THE PROBLEM> In this material, which lines include the string "update"? Show them.

EXERCISE DATA>

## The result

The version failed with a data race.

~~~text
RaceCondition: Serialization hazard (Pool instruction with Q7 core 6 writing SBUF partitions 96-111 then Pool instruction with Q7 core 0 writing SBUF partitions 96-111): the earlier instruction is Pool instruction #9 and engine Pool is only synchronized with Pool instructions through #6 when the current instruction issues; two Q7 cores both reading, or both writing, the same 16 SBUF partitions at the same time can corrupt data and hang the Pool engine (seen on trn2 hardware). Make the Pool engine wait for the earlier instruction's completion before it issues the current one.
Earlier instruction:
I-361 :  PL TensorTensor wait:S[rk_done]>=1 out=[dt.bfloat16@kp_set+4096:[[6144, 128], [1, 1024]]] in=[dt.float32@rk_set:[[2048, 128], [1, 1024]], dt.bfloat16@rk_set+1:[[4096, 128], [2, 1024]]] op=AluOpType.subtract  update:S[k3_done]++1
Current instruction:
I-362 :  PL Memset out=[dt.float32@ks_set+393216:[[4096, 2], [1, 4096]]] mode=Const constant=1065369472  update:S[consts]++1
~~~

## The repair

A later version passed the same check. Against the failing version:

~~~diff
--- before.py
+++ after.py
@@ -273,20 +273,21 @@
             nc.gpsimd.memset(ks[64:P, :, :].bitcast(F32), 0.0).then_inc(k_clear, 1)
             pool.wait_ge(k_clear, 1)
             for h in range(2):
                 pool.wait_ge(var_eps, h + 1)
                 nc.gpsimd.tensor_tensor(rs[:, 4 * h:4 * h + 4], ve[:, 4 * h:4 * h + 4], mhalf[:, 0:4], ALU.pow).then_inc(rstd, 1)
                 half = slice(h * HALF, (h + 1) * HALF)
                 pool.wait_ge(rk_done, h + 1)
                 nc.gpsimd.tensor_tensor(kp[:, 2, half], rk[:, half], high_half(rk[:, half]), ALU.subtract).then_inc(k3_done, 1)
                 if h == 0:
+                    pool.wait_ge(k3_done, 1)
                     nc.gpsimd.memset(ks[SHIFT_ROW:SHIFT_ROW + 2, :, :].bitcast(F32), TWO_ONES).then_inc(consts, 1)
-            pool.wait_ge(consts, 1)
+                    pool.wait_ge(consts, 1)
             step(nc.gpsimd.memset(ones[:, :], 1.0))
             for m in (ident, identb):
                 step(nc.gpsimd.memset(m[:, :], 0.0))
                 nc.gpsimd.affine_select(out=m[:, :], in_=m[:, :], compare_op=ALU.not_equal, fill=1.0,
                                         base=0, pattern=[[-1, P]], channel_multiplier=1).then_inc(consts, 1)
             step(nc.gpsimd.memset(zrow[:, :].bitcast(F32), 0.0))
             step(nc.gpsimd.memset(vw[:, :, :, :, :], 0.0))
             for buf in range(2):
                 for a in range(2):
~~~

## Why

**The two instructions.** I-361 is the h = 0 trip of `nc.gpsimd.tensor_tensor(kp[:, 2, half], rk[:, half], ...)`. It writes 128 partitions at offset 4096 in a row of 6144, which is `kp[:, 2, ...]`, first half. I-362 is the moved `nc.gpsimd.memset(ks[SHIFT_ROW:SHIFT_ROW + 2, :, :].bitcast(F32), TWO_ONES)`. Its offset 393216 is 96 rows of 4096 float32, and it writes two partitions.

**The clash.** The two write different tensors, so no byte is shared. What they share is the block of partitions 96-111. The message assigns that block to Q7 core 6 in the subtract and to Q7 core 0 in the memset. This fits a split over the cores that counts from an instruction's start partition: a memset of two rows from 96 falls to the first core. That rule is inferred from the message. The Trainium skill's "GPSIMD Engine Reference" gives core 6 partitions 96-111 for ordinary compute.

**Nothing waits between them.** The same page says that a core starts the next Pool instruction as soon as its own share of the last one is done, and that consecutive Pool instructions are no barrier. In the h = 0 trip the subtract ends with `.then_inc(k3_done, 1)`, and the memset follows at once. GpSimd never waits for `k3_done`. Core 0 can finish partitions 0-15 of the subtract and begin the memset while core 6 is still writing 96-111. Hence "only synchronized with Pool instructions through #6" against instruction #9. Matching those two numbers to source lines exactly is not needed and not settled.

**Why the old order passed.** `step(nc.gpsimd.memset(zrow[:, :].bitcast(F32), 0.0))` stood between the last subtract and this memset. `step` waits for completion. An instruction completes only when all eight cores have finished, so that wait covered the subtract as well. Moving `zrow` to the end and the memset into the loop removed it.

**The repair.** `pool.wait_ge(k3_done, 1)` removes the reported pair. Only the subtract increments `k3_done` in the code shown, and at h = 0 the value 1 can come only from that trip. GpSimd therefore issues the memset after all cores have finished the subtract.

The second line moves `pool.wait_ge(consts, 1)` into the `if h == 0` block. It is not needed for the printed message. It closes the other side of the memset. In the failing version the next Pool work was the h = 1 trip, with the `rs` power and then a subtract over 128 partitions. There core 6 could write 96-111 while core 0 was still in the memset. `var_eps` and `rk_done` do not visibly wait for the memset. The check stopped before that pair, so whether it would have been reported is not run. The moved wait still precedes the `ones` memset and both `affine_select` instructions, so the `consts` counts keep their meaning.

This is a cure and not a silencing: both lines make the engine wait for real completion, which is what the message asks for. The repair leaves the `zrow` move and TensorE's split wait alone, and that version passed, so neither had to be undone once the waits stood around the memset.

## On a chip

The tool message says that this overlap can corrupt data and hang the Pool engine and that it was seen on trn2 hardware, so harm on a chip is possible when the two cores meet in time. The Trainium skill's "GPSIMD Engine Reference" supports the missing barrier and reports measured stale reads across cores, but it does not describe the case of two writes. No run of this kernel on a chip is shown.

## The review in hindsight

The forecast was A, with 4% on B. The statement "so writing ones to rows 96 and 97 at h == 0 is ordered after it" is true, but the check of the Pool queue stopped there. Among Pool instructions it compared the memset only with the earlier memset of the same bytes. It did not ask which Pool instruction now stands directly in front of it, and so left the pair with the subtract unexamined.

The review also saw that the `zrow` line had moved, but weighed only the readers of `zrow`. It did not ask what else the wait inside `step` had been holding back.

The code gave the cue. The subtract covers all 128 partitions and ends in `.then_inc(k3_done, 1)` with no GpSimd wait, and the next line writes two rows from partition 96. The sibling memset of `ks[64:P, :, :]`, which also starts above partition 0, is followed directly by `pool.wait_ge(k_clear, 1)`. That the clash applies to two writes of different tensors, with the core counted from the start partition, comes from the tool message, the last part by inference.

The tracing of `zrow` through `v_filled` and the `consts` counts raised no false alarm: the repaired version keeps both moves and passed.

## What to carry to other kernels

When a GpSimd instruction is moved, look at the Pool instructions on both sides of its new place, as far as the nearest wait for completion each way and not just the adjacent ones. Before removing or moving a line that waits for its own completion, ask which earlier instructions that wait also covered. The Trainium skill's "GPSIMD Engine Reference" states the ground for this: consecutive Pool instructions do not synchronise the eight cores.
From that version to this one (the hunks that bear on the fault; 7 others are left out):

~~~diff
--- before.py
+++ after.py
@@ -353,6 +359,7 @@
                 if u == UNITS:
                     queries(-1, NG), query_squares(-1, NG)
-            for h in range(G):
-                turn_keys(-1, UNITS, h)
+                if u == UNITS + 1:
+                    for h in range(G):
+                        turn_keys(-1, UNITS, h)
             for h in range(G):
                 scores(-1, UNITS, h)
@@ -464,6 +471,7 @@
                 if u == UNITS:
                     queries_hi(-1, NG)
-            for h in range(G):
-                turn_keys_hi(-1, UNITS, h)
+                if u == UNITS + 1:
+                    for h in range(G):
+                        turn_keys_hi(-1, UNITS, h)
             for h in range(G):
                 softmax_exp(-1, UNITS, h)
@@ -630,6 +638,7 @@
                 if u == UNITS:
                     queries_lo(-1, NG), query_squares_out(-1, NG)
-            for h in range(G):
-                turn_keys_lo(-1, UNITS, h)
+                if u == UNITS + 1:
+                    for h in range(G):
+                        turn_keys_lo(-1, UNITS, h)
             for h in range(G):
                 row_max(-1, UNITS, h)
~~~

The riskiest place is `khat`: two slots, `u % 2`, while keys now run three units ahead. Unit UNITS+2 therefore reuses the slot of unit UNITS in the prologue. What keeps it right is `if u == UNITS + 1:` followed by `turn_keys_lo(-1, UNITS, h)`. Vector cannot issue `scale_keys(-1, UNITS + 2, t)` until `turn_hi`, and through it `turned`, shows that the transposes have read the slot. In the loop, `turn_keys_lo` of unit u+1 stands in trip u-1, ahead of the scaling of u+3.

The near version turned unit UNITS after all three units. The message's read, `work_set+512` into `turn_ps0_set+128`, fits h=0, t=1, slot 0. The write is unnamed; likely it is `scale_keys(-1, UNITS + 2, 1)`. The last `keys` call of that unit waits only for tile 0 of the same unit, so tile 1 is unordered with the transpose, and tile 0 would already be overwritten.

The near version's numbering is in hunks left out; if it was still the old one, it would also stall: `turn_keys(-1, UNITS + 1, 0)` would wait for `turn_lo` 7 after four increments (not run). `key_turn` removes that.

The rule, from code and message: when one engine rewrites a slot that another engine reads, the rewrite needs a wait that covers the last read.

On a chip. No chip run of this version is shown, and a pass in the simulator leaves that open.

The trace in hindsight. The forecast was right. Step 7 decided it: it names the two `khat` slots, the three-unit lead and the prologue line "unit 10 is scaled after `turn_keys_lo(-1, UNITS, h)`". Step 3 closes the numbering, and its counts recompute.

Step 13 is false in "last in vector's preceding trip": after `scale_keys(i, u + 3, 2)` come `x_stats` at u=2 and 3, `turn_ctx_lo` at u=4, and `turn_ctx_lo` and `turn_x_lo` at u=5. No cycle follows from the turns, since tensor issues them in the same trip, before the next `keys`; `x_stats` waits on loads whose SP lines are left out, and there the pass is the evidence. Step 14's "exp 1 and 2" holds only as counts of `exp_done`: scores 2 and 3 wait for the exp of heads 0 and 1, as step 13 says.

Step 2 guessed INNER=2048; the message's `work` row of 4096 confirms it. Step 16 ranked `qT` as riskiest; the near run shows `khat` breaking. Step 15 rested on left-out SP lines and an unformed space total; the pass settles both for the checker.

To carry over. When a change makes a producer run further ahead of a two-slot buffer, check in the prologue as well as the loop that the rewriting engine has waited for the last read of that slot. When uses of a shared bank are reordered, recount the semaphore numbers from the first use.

TASK RESPONSE>
I-361 :  PL TensorTensor wait:S[rk_done]>=1 out=[dt.bfloat16@kp_set+4096:[[6144, 128], [1, 1024]]] in=[dt.float32@rk_set:[[2048, 128], [1, 1024]], dt.bfloat16@rk_set+1:[[4096, 128], [2, 1024]]] op=AluOpType.subtract  update:S[k3_done]++1
I-362 :  PL Memset out=[dt.float32@ks_set+393216:[[4096, 2], [1, 4096]]] mode=Const constant=1065369472  update:S[consts]++1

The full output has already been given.